Medhansh Seth holding a cube
Medhansh Seth holding a cube

Who is Medhansh Seth?

"The world is prettier when you realise how small your problems are"

Medhansh Seth doing photography.
Medhansh Seth doing photography.

I’m Medhansh Seth — an 18-year-old founder, author, athlete, and FICCI director from New Delhi.

I founded AceCubing to help students build focus, patience, discipline, and problem-solving skills through Rubik’s Cube training and mental sports. What began as my own journey as a competitive speedcuber has grown into a skill-based learning platform through which I have taught and mentored 600+ students across online courses, workshops, and school programs.

I am also the author of Surrogate Entrepreneur and the founder of Youth Cognitive Mission, a youth-led initiative focused on rebuilding attention, boredom tolerance, deep thinking, and offline cognitive habits in the screen-first generation.

My work sits at the intersection of entrepreneurship, education, focus, mental sports, and youth development — with one simple belief: young people do not lack potential; they need better systems to build skill, confidence, and original thinking.

I started AceCubing as a simple idea: take something I was really good at – the Rubik’s Cube – and use it to teach kids discipline, focus, and pattern-thinking.

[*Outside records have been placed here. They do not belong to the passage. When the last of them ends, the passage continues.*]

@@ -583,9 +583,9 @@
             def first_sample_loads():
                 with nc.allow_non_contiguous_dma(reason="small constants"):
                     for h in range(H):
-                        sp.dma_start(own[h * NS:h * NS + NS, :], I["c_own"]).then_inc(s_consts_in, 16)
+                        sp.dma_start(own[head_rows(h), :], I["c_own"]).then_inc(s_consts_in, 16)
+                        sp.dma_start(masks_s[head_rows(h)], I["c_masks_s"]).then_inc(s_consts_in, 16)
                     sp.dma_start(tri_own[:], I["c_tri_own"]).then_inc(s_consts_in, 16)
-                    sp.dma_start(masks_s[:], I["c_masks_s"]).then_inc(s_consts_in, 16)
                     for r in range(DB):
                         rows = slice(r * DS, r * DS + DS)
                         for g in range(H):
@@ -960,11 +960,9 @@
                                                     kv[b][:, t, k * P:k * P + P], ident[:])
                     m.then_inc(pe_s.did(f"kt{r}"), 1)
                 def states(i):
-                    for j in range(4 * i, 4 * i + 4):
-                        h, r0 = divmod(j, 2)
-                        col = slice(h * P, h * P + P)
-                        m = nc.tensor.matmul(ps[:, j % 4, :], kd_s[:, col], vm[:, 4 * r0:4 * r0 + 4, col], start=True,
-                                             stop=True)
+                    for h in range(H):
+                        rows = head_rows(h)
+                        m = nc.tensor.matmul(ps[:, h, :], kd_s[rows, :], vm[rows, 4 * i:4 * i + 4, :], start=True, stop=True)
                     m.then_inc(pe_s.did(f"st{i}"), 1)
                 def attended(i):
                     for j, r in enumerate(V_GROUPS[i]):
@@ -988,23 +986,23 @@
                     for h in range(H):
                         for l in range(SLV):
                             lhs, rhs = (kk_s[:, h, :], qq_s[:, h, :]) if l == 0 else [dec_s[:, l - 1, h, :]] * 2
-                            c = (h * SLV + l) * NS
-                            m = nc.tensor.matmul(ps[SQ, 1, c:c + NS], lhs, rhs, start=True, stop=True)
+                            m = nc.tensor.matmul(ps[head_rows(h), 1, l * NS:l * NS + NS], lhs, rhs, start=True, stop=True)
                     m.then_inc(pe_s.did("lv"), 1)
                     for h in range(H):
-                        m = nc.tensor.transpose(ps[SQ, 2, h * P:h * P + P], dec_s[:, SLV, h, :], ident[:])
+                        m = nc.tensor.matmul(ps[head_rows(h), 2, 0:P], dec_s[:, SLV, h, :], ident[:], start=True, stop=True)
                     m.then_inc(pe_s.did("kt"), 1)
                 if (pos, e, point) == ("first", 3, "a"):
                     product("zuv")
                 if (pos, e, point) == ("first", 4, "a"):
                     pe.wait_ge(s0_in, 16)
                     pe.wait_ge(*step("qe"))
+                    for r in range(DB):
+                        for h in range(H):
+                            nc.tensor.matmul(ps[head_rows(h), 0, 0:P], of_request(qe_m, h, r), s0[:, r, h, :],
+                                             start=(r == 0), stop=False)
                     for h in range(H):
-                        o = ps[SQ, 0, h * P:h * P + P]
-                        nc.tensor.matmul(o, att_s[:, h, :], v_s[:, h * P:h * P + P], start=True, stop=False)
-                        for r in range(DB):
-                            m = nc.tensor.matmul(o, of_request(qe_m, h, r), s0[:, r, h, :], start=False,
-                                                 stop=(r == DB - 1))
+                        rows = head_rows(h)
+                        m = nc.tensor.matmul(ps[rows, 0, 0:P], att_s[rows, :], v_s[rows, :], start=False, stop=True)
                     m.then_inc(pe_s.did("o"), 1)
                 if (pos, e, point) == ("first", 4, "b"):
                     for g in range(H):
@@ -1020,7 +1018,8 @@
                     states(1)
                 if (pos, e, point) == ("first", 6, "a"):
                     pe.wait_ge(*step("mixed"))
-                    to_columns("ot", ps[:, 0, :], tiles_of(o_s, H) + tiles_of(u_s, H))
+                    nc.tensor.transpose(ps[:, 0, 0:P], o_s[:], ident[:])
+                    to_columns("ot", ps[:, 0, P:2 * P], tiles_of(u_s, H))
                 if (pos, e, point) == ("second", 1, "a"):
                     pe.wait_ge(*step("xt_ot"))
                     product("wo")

What began with a few students turned into workshops, online batches, mosaics, events, and 600+ students. I learned how to send invoices, handle customers, fix a broken website, run ads that sometimes totally fail, and build a tiny brand that people actually remember.

Speedcubing sounds like a random niche, but it taught me almost everything about startups: repetition, feedback loops, small optimisations, data, and how to keep going when you’re stuck on the same problem for hours.

Medhansh Seth working at his own startup
Medhansh Seth working at his own startup

My “business education” didn’t start with a textbook. It started in the backseat of cars and in the corners of conference rooms.

I grew up tagging along with my dad to meetings, trade fairs, and factory visits. I watched him build a company from scratch – the long drives, the pressure, the small wins, the months when nothing seemed to move. Those trips made one thing very clear: entrepreneurship is not the glossy, 60-second reel version we see online. It’s exciting, yes, but it’s also confusing, political, tiring, and deeply personal.